## About this task:
Word for word, transcribe the data below from the line with "rises by 16." to the line with "- Stage 2, m", keeping both of those lines.

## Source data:
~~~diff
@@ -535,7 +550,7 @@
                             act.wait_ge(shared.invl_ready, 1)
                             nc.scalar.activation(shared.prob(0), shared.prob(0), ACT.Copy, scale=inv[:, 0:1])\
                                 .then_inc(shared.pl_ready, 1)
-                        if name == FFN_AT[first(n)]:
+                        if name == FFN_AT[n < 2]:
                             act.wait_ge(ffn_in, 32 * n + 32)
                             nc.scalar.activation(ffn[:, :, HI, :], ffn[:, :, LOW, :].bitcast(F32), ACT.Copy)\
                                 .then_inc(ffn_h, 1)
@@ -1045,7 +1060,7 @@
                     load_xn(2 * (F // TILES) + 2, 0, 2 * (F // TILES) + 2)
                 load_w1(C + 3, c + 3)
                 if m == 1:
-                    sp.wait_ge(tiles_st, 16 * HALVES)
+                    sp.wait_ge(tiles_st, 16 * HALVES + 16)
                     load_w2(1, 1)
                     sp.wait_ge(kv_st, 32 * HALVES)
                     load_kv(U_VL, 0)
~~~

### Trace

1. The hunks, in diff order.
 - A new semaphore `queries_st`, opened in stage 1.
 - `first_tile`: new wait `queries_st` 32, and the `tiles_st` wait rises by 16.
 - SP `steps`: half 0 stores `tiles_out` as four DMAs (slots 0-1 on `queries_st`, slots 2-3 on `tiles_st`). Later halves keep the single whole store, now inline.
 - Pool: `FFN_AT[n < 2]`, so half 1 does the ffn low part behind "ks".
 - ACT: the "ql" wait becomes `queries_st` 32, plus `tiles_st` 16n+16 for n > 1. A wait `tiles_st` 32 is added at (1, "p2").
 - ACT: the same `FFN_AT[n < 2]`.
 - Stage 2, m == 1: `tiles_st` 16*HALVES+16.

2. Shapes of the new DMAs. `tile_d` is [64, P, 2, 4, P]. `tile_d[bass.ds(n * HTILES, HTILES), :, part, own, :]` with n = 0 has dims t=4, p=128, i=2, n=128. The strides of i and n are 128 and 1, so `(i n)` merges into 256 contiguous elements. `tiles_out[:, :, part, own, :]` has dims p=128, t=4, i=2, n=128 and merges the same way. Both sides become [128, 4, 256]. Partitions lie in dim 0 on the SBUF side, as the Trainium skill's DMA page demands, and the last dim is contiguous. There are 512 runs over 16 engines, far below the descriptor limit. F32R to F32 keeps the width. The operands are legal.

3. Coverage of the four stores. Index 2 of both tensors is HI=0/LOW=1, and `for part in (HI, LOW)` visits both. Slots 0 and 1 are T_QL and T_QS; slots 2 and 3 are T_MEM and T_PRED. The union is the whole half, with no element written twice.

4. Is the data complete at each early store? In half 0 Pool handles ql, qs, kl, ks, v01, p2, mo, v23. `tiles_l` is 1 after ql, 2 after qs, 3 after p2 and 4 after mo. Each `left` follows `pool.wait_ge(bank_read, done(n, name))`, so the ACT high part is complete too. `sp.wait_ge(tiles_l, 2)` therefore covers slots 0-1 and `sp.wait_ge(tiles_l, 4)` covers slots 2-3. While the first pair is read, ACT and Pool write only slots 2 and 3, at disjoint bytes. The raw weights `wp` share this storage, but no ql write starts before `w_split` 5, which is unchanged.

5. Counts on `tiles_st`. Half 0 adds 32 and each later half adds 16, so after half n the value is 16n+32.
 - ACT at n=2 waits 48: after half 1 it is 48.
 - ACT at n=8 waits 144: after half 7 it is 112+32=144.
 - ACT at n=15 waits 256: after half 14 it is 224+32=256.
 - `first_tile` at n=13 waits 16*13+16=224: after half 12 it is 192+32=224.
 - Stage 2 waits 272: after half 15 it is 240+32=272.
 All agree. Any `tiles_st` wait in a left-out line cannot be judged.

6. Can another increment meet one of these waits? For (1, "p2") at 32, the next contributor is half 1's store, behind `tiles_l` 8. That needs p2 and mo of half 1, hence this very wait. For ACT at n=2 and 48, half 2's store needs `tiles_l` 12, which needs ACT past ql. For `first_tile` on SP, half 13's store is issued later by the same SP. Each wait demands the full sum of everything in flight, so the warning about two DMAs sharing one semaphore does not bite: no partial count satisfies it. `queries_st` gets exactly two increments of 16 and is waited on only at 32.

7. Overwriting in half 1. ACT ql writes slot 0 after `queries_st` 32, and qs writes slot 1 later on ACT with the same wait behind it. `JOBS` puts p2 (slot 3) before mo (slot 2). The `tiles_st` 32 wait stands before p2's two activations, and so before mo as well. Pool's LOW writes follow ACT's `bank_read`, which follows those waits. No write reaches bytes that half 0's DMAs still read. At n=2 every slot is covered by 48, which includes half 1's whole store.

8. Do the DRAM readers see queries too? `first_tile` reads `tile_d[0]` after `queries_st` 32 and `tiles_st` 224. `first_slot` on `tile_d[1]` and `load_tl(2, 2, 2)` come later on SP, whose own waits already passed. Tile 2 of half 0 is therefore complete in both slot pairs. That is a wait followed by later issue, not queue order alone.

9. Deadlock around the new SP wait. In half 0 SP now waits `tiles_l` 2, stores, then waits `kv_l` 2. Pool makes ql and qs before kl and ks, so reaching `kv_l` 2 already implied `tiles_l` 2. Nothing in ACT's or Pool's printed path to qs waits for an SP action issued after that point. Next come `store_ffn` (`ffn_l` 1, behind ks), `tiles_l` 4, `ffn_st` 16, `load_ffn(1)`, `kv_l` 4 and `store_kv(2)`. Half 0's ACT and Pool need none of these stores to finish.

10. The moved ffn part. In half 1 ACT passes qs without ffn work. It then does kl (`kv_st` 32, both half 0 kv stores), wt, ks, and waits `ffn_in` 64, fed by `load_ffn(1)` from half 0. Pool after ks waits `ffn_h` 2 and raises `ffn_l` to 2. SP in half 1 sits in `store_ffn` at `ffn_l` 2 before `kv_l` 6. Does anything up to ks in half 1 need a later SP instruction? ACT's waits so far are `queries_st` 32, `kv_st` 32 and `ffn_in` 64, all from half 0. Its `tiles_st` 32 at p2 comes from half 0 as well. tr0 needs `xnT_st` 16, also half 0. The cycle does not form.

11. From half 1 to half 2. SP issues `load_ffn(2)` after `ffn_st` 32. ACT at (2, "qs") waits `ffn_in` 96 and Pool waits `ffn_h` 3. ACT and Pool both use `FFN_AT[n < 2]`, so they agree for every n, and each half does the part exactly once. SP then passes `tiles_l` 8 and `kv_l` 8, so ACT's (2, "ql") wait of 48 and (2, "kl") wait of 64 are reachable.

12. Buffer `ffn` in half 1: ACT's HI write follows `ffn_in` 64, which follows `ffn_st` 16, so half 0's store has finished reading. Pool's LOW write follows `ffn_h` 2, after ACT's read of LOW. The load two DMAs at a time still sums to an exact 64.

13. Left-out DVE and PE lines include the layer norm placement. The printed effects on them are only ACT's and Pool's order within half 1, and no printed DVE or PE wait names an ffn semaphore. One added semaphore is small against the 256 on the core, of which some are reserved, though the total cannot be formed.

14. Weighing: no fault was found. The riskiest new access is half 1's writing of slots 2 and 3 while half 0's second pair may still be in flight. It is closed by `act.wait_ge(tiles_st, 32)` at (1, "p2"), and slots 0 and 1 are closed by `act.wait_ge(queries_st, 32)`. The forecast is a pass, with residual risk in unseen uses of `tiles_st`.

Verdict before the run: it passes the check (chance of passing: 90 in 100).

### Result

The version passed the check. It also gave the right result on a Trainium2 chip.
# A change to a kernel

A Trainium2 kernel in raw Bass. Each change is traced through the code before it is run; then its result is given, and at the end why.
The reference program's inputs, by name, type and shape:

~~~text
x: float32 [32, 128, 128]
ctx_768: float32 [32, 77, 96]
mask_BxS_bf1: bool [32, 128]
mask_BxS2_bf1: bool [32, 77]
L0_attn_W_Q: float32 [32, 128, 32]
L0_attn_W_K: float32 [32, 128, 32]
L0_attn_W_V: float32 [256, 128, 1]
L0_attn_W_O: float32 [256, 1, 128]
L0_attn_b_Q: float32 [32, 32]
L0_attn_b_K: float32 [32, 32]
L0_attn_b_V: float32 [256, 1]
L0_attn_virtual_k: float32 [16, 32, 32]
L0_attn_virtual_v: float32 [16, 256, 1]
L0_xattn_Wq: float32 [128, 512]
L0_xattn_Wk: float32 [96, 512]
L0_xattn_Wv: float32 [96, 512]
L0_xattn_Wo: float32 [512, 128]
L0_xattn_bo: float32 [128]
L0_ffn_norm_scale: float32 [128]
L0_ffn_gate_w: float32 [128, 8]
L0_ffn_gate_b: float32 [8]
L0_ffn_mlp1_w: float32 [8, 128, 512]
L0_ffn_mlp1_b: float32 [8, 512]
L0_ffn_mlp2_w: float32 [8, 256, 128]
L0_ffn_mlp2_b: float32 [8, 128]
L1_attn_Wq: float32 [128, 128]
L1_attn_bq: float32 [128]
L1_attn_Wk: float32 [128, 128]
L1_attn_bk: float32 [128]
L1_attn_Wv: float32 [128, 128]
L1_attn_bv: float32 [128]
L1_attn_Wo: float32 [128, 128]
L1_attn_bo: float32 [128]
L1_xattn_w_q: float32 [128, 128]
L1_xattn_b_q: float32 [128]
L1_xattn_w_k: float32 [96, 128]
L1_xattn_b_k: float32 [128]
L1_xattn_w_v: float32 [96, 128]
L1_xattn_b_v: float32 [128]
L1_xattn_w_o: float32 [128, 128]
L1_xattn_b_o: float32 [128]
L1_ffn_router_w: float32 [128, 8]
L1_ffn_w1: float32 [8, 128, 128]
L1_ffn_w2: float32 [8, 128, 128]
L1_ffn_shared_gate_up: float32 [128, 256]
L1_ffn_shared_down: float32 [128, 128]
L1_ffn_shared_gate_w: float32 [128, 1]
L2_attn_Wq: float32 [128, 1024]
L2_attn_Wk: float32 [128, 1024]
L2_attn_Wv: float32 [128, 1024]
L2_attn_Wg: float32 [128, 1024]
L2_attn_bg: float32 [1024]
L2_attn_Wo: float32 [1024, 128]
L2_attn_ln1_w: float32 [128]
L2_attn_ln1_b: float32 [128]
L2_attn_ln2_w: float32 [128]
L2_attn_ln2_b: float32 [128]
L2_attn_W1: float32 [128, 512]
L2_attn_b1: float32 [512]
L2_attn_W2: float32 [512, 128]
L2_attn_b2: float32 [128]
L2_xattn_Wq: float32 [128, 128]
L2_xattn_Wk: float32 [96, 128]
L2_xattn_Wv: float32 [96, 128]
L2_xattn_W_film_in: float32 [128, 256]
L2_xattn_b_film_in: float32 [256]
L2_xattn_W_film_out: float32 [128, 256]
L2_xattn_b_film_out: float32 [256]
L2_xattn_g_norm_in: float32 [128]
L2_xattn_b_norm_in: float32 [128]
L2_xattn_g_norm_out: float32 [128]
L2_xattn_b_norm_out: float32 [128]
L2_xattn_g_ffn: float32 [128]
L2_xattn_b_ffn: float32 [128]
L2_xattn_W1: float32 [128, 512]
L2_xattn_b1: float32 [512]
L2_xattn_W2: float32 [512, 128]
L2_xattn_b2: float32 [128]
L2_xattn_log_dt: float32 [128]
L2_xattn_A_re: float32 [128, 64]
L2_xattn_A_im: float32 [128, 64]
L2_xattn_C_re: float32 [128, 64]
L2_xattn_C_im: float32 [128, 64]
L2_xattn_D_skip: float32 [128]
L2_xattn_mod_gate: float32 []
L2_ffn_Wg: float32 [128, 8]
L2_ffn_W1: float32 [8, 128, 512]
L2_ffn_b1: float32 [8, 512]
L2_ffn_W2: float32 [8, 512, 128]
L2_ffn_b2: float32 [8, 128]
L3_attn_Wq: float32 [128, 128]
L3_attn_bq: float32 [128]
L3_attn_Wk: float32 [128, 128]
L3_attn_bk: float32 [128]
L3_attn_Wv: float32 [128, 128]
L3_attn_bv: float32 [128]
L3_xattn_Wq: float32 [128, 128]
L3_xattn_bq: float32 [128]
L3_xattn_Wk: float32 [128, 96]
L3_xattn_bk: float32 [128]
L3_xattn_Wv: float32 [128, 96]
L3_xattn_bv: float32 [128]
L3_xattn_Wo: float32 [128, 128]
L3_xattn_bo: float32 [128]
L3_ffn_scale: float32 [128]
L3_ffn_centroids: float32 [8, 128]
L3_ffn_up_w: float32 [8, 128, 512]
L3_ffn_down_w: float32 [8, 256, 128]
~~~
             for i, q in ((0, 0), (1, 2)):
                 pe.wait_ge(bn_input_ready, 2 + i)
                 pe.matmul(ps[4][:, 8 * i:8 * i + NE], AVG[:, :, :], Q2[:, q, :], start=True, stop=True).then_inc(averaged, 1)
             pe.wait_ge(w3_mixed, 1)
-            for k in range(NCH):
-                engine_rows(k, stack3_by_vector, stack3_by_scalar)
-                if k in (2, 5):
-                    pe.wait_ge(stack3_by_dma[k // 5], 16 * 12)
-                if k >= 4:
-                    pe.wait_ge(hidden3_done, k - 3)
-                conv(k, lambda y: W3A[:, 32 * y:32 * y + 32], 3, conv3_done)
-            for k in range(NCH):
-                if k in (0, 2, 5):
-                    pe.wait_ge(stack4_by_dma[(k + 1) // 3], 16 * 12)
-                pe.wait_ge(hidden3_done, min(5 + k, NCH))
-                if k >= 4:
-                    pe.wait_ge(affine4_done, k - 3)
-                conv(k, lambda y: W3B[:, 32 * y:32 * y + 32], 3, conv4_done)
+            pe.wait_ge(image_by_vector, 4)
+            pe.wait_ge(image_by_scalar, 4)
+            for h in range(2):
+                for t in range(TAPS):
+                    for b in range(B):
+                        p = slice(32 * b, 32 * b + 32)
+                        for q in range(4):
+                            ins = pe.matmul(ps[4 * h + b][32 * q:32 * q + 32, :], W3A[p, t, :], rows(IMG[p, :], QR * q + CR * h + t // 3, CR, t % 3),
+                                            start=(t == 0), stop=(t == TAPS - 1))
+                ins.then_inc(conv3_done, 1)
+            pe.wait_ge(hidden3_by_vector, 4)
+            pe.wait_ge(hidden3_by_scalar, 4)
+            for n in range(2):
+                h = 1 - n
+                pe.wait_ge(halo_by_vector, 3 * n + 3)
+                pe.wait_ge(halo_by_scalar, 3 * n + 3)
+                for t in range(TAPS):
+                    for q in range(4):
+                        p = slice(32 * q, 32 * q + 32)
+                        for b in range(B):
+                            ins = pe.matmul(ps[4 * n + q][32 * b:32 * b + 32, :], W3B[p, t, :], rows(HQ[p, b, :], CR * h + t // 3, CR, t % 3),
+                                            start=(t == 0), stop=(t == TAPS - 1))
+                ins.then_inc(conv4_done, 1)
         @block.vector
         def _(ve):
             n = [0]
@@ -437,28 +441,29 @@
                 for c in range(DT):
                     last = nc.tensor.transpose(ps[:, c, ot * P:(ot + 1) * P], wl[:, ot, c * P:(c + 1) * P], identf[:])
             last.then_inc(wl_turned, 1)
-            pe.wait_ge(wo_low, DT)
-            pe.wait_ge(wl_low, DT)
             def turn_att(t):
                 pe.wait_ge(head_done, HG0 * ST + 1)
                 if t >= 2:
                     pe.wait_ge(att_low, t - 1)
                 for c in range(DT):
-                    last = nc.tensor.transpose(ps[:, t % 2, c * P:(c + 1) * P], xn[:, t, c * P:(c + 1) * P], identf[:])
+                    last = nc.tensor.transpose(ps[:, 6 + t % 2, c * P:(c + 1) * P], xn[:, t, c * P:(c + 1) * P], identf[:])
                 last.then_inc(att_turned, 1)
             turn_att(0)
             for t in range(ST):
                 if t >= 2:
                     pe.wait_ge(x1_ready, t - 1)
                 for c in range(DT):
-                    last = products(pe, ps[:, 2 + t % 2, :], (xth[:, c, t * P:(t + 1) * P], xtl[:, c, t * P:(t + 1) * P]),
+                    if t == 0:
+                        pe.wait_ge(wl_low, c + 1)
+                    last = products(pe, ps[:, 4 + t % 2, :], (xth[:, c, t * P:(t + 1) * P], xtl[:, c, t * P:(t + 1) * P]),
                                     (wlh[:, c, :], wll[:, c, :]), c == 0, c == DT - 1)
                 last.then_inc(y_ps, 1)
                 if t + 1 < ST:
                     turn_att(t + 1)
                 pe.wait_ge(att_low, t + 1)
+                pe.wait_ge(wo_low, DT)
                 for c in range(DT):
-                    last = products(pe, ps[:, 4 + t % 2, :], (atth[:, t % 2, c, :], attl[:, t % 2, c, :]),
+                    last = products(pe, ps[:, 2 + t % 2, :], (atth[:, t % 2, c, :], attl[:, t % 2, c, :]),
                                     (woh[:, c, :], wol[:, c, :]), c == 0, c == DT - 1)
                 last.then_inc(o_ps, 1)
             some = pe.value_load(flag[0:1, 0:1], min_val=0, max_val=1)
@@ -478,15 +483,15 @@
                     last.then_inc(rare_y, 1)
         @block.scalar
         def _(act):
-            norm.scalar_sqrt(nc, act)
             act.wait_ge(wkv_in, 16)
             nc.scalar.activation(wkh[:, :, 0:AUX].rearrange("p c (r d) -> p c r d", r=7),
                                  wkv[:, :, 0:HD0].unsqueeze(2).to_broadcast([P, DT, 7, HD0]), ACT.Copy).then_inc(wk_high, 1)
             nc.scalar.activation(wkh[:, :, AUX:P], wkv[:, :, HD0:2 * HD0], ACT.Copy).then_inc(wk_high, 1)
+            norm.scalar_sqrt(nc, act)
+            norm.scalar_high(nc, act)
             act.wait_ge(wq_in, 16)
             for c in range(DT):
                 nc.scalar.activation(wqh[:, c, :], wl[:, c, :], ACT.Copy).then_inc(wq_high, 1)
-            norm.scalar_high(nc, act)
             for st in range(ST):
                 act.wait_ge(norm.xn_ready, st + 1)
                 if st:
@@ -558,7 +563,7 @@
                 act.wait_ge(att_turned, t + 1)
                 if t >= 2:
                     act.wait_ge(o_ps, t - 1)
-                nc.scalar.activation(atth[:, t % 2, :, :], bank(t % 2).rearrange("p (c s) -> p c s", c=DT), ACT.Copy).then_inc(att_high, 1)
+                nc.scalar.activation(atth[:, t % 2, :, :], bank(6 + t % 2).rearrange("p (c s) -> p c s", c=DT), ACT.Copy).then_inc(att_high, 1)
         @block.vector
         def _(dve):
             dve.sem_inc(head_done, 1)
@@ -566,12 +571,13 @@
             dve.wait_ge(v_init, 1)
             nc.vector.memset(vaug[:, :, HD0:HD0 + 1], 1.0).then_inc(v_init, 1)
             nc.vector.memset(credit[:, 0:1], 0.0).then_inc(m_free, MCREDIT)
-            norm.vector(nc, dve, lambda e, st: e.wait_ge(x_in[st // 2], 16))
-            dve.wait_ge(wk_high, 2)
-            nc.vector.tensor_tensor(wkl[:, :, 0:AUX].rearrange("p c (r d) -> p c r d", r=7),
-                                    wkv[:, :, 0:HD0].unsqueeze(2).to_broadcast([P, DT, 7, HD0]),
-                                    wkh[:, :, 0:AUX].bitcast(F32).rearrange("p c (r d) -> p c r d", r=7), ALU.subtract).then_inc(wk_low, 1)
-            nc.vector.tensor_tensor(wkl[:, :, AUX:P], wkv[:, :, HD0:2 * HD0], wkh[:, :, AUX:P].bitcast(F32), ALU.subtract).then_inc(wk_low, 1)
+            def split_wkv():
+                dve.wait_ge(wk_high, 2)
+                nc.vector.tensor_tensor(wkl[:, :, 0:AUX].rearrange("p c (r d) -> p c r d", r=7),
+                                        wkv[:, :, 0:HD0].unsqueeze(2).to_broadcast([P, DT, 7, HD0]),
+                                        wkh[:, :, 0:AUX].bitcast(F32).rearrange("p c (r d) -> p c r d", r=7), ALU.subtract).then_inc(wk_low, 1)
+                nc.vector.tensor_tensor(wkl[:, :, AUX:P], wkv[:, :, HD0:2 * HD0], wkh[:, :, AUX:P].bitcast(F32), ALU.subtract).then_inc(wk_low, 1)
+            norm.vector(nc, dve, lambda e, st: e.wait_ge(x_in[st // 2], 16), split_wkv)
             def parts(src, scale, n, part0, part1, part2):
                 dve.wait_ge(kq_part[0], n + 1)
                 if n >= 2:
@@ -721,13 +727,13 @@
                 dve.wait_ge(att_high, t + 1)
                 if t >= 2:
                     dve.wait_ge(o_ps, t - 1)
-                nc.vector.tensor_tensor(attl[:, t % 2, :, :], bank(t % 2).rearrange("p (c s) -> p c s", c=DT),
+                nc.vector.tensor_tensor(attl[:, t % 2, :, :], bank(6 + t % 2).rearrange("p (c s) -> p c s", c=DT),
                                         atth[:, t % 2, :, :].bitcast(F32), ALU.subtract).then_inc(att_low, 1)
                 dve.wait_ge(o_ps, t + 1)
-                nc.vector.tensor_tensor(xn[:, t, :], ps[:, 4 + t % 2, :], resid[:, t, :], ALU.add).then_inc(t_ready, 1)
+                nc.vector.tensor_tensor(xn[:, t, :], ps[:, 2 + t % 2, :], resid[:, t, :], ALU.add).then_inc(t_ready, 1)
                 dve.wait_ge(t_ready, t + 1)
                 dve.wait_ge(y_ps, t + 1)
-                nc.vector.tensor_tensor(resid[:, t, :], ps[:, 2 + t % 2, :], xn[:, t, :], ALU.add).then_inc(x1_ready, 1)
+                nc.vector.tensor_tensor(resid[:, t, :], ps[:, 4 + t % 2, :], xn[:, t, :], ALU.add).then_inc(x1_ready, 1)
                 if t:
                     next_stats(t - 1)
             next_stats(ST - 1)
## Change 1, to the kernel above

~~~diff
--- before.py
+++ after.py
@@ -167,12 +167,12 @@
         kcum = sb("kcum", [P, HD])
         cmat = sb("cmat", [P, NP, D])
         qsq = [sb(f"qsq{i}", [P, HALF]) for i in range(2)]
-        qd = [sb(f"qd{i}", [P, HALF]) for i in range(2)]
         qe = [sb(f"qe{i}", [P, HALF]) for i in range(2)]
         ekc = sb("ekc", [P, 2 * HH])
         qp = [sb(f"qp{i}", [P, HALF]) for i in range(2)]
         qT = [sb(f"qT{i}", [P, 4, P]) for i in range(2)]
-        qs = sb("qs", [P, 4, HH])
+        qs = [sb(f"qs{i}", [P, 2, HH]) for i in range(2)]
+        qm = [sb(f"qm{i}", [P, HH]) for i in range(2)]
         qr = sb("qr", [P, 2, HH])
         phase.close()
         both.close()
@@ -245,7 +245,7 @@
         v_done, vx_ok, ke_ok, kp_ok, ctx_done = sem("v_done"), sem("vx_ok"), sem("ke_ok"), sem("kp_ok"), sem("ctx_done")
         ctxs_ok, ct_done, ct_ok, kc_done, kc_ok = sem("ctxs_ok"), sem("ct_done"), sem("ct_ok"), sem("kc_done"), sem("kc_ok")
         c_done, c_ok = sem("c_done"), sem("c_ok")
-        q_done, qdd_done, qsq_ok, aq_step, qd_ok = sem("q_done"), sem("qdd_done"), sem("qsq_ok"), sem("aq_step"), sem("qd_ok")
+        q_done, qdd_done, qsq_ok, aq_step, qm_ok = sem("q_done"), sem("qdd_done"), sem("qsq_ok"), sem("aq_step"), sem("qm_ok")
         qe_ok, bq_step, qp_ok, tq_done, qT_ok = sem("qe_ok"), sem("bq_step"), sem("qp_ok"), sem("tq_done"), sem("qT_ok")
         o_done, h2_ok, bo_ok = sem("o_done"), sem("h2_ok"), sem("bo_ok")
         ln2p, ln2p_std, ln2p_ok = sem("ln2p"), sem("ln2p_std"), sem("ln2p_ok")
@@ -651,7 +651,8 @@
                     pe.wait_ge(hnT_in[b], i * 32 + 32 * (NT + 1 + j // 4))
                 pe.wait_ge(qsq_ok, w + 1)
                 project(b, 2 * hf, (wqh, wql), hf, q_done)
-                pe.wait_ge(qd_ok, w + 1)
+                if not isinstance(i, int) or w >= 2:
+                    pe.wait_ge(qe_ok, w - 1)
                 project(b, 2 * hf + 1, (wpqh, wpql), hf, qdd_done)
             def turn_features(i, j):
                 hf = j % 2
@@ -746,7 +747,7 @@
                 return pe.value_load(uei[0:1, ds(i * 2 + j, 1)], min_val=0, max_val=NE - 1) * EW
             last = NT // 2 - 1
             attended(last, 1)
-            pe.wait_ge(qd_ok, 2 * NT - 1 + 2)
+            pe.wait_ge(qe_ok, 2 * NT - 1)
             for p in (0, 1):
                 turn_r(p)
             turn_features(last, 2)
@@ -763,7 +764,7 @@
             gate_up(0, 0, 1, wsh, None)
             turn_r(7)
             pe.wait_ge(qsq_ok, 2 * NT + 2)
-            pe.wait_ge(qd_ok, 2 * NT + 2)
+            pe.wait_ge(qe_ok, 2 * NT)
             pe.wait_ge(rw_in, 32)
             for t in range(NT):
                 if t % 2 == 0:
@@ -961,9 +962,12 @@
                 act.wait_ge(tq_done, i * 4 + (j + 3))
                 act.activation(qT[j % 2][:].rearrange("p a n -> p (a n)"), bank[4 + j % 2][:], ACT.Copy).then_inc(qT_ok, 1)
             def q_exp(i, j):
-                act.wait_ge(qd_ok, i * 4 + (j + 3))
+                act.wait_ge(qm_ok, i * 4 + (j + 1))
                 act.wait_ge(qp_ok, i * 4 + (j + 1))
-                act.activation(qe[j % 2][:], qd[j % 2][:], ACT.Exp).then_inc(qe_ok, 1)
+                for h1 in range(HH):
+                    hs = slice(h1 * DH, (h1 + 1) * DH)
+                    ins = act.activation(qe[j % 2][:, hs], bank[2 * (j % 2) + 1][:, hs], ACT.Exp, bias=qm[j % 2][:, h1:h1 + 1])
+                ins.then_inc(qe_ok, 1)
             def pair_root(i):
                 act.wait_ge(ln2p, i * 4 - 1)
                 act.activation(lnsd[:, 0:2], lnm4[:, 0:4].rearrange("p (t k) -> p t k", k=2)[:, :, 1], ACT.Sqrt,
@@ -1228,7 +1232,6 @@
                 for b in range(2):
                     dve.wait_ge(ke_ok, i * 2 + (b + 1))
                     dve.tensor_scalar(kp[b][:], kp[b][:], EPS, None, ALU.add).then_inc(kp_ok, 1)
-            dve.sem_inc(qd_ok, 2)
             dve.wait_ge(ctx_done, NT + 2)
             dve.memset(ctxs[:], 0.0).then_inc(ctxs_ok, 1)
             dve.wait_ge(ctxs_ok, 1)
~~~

## Written response:
 - `first_tile`: new wait `queries_st` 32, and the `tiles_st` wait rises by 16.
 - SP `steps`: half 0 stores `tiles_out` as four DMAs (slots 0-1 on `queries_st`, slots 2-3 on `tiles_st`). Later halves keep the single whole store, now inline.
 - Pool: `FFN_AT[n < 2]`, so half 1 does the ffn low part behind "ks".
 - ACT: the "ql" wait becomes `queries_st` 32, plus `tiles_st` 16n+16 for n > 1. A wait `tiles_st` 32 is added at (1, "p2").
 - ACT: the same `FFN_AT[n < 2]`.
 - Stage 2, m == 1: `tiles_st` 16*HALVES+16.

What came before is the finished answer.